Haem synthesis occurs largely in the mitochondria by a series of biochemical reactions commencing with the condensation of glycine and succinyl coenzyme A under the action of the key rate‐limiting enzyme δ‐aminolaevulinic acid (ALA) synthase (Fig. 2.7). Pyridoxal phosphate (vitamin B6) is a coenzyme for this reaction. Ultimately, protoporphyrin combines with iron in the ferrous (Fe2+) state to form haem (Fig. 2.8).
Haemoglobin synthesis in the developing red cell. The mitochondria are the main sites of protoporphyrin synthesis, iron (Fe) is supplied from circulating transferrin; globin chains are synthesized on ribosomes. δ‐ALA, δ‐ aminolaevulinic acid; CoA, coenzyme A.

Haemoglobin function
The red cells in systemic arterial blood carry O2 from the lungs to the tissues and return in venous blood with CO2 to the lungs. As the haemoglobin molecule loads and unloads O2 the individual globin chains move on each other (Fig. 2.9). The α1β1 and α2β2 contacts stabilize the molecule. When O2 is unloaded the β chains are pulled apart, per- mitting entry of the metabolite 2,3‐diphosphoglycerate (2,3‐DPG) resulting in a lower affinity of the molecule for O2. This movement is responsible for the sigmoid form of the haemoglobin O2 dissociation curve (Fig. 2.10). The P50 (i.e. the partial pressure of O2 at which haemoglobin is half saturated with O2) of normal blood is 26.6 mmHg. With increased affinity for O2, the curve shifts to the left (i.e. the P50 falls) while with decreased affinity for O2, the curve shifts to the right (i.e. the P50 rises).
Normally, in vivo, O2 exchange operates between 95% saturation (arterial blood) with a mean arterial O2 tension of 95 mmHg and 70% saturation (venous blood) with a mean venous O2 tension of 40 mmHg (Fig. 2.10).
The normal position of the curve depends on the concentration of 2,3‐DPG, H+ ions and CO2 in the red cell and on the structure of the haemoglobin molecule. High concentrations of 2,3‐DPG, H+ or CO2, and the presence of sickle haemoglobin (Hb S), shift the curve to the right (oxygen is given up more easily) whereas fetal haemoglobin (Hb F) – which is unable to bind 2,3‐DPG – and certain rare abnormal haemoglobins associated with polycythaemia shift the curve to the left because they give up O2 less readily than normal.

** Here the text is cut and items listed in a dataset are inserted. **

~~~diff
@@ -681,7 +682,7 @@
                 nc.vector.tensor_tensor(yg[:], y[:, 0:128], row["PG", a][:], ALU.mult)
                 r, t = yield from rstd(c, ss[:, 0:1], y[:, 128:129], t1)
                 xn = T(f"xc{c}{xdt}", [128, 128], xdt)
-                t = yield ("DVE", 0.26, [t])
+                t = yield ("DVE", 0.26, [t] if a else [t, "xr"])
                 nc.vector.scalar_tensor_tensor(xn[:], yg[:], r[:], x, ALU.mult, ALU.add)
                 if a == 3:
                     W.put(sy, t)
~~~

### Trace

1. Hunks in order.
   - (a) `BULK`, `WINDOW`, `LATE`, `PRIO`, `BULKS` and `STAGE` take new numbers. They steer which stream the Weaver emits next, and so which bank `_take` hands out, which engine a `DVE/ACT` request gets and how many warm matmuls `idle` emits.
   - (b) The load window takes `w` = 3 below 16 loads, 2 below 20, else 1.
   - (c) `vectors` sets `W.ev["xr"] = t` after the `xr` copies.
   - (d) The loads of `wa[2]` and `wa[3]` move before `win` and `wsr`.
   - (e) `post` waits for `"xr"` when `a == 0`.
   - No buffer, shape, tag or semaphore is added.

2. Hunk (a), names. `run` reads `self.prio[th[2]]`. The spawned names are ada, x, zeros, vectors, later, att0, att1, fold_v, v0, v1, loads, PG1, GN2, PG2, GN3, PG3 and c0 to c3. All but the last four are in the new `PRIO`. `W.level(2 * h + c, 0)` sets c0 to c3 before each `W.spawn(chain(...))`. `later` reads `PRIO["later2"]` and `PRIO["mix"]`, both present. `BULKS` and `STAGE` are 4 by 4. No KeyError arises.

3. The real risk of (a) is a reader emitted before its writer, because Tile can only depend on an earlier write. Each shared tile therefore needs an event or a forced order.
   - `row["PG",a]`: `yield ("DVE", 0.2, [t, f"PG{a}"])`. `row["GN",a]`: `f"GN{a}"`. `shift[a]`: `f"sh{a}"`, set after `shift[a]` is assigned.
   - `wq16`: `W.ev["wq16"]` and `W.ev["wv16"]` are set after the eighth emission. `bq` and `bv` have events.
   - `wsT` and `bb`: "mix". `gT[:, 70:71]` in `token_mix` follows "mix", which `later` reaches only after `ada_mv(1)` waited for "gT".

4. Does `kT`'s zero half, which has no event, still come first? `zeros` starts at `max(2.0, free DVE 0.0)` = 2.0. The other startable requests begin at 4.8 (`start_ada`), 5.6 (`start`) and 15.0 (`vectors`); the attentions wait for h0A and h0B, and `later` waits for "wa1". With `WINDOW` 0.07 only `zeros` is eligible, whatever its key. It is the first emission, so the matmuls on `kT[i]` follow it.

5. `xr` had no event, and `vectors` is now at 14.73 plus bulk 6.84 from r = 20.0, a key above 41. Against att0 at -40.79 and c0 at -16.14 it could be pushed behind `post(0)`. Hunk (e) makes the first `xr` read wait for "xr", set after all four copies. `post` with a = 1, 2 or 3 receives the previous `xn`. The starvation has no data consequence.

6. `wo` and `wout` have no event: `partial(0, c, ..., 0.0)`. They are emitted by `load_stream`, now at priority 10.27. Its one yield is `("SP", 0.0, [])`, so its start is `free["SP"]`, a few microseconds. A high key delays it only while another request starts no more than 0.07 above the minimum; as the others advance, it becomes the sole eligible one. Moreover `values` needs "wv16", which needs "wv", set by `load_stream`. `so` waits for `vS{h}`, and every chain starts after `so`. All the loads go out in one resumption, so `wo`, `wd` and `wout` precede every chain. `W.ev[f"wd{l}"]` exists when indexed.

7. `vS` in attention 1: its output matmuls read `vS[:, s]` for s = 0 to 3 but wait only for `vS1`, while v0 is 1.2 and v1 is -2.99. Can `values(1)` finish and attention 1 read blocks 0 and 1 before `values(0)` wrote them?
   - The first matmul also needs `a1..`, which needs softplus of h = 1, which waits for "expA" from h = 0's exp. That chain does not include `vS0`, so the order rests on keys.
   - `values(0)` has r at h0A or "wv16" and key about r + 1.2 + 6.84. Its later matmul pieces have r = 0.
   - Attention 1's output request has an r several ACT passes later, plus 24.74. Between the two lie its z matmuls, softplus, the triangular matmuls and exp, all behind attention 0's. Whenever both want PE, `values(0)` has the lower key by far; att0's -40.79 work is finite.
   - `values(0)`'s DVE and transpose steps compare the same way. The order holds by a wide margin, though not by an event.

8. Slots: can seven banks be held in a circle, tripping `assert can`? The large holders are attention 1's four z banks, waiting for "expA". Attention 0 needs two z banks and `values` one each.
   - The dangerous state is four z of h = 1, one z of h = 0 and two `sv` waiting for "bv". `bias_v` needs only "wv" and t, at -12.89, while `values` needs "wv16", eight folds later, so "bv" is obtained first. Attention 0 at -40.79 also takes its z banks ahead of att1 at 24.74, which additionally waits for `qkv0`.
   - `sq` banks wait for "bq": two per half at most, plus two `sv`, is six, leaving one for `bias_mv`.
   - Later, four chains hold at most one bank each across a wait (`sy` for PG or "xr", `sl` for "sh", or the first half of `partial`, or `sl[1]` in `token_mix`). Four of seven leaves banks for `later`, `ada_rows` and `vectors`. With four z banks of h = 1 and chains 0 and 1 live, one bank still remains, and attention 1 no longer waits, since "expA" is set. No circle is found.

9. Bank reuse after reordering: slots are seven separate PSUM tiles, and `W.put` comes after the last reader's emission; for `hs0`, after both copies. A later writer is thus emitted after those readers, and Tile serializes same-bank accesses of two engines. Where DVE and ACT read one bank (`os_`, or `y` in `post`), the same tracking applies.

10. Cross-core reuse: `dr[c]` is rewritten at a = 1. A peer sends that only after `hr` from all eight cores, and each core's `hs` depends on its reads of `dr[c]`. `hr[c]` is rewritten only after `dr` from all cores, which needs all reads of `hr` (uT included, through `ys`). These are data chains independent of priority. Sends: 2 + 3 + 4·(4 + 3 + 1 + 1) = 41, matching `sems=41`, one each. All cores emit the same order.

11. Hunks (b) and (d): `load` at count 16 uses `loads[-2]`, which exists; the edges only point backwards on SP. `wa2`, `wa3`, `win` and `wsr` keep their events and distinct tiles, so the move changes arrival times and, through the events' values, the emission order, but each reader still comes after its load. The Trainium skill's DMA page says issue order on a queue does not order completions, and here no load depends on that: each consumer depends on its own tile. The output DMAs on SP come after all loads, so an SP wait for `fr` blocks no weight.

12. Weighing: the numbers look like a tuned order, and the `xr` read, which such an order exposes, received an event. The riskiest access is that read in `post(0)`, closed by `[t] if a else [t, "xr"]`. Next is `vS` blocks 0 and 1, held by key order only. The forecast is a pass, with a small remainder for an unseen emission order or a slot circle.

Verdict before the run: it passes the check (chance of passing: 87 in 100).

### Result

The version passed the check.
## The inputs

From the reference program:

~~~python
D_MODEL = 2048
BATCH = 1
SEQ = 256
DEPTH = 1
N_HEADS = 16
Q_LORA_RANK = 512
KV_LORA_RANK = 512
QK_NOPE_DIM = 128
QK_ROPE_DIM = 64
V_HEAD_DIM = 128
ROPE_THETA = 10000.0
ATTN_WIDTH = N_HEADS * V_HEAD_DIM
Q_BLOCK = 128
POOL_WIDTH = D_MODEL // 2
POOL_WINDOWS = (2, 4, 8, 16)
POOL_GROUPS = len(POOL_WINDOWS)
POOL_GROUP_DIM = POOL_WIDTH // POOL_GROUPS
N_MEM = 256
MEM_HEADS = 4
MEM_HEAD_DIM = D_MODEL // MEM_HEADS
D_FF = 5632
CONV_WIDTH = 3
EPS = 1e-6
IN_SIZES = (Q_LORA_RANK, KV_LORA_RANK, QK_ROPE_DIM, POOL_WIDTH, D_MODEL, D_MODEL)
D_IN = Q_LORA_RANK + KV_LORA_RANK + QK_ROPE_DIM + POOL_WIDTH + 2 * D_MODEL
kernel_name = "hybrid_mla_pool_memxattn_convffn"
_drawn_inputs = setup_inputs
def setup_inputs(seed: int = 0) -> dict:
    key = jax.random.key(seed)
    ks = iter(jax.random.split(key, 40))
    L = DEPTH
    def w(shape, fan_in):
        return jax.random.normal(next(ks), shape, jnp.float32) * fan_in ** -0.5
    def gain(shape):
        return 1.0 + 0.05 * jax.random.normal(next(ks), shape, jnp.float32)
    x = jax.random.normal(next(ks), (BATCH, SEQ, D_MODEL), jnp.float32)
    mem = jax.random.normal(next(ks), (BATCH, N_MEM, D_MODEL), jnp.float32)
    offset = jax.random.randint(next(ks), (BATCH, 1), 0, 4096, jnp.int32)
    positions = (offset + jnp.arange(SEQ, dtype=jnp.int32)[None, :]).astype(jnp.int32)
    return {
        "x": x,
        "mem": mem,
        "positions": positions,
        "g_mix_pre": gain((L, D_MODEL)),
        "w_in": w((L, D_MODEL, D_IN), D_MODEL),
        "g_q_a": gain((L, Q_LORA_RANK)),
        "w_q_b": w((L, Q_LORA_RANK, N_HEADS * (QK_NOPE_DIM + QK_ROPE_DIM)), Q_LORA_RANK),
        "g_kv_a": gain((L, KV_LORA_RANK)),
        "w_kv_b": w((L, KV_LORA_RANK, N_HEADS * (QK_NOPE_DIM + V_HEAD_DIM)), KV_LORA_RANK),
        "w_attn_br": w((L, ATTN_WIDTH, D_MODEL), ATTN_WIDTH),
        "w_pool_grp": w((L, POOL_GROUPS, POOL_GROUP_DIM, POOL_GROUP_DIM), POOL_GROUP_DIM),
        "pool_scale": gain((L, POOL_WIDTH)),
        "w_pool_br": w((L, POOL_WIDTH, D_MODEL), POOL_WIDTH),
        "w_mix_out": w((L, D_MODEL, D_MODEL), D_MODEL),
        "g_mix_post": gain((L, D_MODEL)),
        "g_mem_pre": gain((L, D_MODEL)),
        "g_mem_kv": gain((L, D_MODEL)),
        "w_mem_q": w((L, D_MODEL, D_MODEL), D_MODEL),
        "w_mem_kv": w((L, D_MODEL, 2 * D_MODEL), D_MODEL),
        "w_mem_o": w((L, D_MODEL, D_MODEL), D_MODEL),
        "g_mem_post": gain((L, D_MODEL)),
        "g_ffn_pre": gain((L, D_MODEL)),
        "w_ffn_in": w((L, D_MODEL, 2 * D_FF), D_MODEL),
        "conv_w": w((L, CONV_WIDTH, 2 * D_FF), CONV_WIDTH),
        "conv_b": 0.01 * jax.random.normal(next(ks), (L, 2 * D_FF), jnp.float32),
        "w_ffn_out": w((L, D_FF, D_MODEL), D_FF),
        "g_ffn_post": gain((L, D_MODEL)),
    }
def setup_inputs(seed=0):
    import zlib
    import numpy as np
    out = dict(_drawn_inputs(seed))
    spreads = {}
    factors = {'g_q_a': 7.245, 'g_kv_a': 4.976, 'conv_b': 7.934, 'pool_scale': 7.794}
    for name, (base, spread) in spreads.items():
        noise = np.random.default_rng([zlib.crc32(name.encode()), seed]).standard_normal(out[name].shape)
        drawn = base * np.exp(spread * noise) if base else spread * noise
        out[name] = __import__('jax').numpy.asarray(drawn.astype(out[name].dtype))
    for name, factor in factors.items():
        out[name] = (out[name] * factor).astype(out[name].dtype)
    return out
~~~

The oxygenated and deoxygenated haemoglobin molecule. α, β, globin chains of normal adult haemoglobin (Hb A). 2,3‐DPG, 2,3‐diphosphoglycerate.

Methaemoglobinaemia
This is a clinical state in which circulating haemoglobin is present with iron in the oxidized (Fe3+) instead of the usual Fe2+ state. It may arise because of a hereditary deficiency of methaemoglobin reductase deficiency or inheritance of a structurally abnormal haemoglobin (Hb M). Hb Ms contain an amino acid substitution affecting the haem pocket of the globin chain. Toxic methaemoglobinaemia (and/or sulphaemoglobinaemia) occurs when a drug or other toxic substance oxidizes haemoglobin. In all these states, the patient is likely to show cyanosis.